Si vous fautez, vous serez réprimandé de manière juste et sévère. J'y veillerai. Je suis votre unique supérieur hiérarchique ici, et je ne vous conseille pas de me manquer de respect. N'oubliez pas que vous faites la fierté de vos familles en arrivant ici, en donnant vos services dévoués au bien-être de notre Souverain. Sur-ce, le premier cours de la matinée va commencer, vous pourrez ensuite découvrir vos quartiers. »

Monsieur Le Grand, Premier Ecuyer de France, venait de terminer son discours de bienvenue au nouveau groupe de pages du roi. Le groupe, composé d'une vingtaine de petits nobles, tous âgés d'une quinzaine d'années, suivit respectueusement leur supérieur dans l'enceinte même de la Grand Ecurie. Il était 8h45 et beaucoup d'entre eux arrivaient d'un long voyage éreintant.

Guillaume de Sainte-Hermine, un jeune garçon souvent admiré pour la pâleur de sa peau, ses cheveux déjà blancs attachés en queue de cheval et ses yeux bleus profonds jetait un coup d'œil à sa montre à gousset, regrettant de ne pas avoir fait de sieste dans la voiture, comme lui avait préconisé sa mère. Ça n'était pas entièrement sa faute, il se faisait une telle joie d'intégrer l'Ecole des pages, dont il avait tant rêvé, qu'il avait été trop excité pour dormir.

Il observait discrètement son voisin de droite, un garçon à la peau beaucoup plus mate, mais dont la profondeur des traits et la noirceur toute particulière de ses cheveux lui rendaient toute sa beauté.

Les pages de la Grande Ecurie étaient jugés sur plusieurs critères : ils devaient descendre d'au moins deux-cent ans de noblesse directe, posséder une somme de six-cents livres destinée aux petites dépenses et être beau et bien mis. Guillaume de Sainte-Hermine remplissait les critères haut la main. Sa famille étant assez connue, il n'avait eu aucun doute quant à sa sélection pour intégrer l'Ecole. Promis depuis ses six ans à Eléonore de Sainte-Hermine, sa cousine, avec laquelle il avait passé la majorité de son enfance, Guillaume comptait profiter de ces quelques années à Versailles pour s'amuser avec des garçons de son âge, loin des devoirs familiaux, ce qui ne lui était encore jamais arrivé. Son oncle, le Comte Almaviva vivait également à Versailles, et avait promis à ses parents de veiller à ce qu'il ne lui arrive rien en partant si loin de chez lui pour la première fois. En bref, Guillaume explosait intérieurement de joie, et ne comptait pas attendre longtemps avant d'établir des contacts avec les autres adolescents.

Après avoir monté trois étages, les étudiants entrèrent dans une vaste salle de classe comportant un grand tableau noir, un large pupitre sur une estrade, et plusieurs petits pupitres en bois, munis d'encriers et de plumes, devant lesquels s'assirent les pages.

« Bonjour, je m'appelle Monsieur Sully, et je serai votre maître de Mathématiques. »

Guillaume avait toujours été doué en apprentissage, mais surtout en mathématiques. Il suivait déjà des cours chez lui, en Normandie, avec un maître que ses parents avaient engagés pour lui faire la classe. Ils souhaitaient que leur enfant soit instruit et prêt pour l'Ecole.

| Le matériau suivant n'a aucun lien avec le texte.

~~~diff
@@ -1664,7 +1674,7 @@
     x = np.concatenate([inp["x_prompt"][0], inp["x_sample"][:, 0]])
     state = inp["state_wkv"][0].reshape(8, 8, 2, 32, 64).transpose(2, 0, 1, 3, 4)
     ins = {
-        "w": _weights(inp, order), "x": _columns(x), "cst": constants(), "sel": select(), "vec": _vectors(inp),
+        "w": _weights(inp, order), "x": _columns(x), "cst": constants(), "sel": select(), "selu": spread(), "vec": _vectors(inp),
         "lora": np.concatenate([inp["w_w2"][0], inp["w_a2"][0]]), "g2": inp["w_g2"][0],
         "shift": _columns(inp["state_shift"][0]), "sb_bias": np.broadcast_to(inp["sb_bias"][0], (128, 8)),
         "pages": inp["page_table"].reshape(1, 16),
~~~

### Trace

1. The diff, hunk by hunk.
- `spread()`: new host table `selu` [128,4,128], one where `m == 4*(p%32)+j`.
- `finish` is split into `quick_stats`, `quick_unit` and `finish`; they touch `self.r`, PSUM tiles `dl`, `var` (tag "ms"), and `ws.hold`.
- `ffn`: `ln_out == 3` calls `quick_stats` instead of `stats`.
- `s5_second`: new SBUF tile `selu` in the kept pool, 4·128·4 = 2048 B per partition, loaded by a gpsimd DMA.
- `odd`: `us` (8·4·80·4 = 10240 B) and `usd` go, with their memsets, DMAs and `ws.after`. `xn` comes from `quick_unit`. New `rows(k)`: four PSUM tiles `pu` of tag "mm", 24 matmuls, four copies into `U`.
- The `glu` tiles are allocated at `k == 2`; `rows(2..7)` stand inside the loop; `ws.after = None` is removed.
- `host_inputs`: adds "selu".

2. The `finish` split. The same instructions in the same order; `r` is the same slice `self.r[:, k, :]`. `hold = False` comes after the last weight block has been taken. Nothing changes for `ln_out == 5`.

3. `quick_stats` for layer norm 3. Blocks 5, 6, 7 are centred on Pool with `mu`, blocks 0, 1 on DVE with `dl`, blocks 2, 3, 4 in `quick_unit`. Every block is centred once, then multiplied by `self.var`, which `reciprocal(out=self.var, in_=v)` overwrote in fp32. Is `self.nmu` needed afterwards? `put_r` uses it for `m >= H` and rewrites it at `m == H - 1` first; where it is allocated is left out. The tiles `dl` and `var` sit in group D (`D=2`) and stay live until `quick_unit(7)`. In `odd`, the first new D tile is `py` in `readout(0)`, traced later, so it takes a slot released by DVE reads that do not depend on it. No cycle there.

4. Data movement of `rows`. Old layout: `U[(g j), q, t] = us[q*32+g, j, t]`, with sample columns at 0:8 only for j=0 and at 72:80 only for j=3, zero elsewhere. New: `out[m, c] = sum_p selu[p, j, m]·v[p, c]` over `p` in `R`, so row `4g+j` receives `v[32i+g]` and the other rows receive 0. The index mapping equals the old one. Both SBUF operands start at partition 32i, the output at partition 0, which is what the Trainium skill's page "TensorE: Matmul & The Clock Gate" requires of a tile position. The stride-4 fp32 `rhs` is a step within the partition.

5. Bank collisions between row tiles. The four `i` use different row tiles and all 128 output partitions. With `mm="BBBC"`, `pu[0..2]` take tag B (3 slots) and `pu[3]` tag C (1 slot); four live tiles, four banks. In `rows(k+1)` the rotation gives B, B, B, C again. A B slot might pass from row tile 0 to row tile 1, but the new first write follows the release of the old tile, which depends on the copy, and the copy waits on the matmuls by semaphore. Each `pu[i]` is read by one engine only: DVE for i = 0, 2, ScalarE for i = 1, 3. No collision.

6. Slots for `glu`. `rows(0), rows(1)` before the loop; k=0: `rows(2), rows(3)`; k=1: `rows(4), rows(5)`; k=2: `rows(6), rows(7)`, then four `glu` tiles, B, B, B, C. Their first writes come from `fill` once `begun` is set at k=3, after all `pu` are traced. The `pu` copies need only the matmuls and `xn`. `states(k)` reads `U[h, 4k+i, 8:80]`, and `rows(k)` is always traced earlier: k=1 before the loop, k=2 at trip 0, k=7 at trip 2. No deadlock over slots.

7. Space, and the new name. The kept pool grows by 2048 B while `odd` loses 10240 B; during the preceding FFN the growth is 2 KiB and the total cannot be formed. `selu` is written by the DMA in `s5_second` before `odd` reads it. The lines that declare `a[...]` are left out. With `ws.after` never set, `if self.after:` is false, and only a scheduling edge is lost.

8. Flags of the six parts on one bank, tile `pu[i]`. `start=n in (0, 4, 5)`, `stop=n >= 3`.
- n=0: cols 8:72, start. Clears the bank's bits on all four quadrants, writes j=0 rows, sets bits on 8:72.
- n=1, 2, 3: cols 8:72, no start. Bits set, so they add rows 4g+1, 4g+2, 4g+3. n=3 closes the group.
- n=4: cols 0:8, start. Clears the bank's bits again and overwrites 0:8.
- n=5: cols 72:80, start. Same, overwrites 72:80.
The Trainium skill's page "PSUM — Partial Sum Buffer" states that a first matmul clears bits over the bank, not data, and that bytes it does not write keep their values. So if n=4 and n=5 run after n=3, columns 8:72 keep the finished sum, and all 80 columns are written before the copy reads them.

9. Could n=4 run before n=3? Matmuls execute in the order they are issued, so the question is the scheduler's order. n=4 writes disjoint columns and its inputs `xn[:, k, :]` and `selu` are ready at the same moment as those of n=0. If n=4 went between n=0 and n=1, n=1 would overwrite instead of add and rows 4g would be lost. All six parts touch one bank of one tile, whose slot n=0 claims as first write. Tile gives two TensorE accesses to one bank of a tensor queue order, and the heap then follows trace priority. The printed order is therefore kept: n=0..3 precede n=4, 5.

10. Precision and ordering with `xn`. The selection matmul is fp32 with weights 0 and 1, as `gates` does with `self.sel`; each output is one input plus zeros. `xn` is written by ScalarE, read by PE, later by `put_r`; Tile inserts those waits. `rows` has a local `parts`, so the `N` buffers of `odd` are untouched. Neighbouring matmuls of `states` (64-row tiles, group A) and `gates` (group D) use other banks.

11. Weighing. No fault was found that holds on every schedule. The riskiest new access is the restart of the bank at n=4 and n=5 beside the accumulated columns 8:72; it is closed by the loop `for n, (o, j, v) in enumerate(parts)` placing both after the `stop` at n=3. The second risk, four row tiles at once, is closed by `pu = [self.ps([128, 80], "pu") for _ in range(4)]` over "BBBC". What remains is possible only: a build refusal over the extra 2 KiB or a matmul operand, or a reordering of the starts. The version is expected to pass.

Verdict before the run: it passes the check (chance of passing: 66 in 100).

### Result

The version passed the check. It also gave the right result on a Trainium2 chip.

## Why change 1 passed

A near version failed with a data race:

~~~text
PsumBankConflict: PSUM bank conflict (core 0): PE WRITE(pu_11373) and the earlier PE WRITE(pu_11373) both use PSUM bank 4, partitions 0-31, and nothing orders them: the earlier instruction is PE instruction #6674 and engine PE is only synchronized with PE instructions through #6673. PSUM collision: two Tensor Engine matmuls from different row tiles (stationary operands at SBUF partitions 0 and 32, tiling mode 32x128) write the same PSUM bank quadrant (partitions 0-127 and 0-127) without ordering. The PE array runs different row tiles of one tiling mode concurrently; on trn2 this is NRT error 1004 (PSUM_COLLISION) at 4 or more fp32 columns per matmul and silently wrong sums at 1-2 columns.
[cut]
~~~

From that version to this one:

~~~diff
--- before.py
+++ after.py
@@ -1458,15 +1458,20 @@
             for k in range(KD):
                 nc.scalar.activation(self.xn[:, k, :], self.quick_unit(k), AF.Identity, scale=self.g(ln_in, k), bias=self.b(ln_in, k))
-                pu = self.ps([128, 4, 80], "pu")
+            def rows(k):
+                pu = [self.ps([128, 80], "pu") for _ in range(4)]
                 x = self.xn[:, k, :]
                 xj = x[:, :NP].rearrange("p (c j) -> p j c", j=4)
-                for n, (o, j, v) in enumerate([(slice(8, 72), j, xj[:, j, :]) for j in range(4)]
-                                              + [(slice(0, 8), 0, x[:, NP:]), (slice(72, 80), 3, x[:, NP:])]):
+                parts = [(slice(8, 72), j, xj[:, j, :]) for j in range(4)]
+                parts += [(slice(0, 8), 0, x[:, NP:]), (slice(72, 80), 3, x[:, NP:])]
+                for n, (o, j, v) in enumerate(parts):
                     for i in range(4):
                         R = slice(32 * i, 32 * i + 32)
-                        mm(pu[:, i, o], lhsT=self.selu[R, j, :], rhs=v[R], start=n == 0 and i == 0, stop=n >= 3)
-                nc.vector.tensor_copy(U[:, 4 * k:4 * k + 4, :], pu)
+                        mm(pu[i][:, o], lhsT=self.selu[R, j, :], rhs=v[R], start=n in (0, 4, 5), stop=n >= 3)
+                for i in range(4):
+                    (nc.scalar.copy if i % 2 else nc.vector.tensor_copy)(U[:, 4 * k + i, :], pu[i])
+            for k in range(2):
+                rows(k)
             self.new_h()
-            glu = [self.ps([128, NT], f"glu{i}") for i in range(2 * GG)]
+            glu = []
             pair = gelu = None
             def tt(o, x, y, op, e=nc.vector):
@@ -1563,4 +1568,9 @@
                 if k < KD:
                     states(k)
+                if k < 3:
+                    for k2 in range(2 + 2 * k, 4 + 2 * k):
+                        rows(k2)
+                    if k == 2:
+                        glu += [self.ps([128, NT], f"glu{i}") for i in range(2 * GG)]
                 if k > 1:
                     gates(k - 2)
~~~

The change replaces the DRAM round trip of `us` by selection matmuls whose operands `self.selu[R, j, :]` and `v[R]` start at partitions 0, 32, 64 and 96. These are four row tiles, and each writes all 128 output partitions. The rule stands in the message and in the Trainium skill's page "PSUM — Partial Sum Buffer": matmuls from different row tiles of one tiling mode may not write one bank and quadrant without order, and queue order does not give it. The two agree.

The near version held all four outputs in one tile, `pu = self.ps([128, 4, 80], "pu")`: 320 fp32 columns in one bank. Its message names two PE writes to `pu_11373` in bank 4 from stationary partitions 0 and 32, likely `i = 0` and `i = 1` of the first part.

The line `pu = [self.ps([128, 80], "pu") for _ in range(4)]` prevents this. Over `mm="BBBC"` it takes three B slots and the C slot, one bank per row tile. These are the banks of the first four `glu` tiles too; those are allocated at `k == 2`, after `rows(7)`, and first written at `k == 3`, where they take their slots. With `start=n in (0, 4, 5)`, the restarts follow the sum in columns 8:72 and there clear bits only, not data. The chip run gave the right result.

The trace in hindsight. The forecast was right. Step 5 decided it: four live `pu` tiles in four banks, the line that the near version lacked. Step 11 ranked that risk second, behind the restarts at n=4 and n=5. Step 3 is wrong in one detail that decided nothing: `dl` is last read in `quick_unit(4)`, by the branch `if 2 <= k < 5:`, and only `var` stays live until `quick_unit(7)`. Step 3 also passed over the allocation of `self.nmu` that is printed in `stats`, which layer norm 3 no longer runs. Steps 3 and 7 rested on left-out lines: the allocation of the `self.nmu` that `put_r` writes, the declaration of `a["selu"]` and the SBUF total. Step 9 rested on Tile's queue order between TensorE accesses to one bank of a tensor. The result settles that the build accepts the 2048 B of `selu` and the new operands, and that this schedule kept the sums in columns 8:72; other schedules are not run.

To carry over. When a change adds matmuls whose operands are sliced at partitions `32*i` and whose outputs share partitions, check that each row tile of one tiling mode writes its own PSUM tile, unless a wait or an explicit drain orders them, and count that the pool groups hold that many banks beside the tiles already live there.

« Vous trouverez dans les cases attachées aux pupitres des cahiers dans lesquels vous pourrez prendre des notes. Je vous recommande fortement de le faire, pour ne pas risquer de vous perdre. »

Guillaume sortit un cahier, prêt à travailler. Le maître marqua un problème au tableau qu'il fallait résoudre par des multiplications assez complexes. Guillaume avait beaucoup travaillé sur le sujet, et il résolu immédiatement le problème. Il fut soudain découragé, réalisant l'avance qu'il devait avoir sur les autres écoliers et sur le fait qu'il s'ennuierait probablement beaucoup pendant ce cours. Il commença à regarder autour de lui les adolescents appliqués, la tête penchée sur leur devoir dans une volonté de grande concentration. Son camarade de droite, celui qu'il avait repéré sur le trajet de la salle de classe gardait la tête dans ses mains, semblant relire le plus possible l'intitulé.

-C'est 1974 !

-Pardon ?

-La réponse, c'est 1974, lui souffla Guillaume le plus discrètement possible.

-Ah ! Oui, merci !

Le cours passa tant bien que mal ; malgré la déconvenue de Guillaume quant au niveau global attendu par le maître. La matinée s'enchaîna tranquillement. Ils eurent un premier cours d'Histoire sur l'Antiquité, sujet que Guillaume maîtrisait déjà bien également. Il reprit même le maître une ou deux fois, sous les regards ébahis des autres pages. Puis ce fut l'heure du déjeuner.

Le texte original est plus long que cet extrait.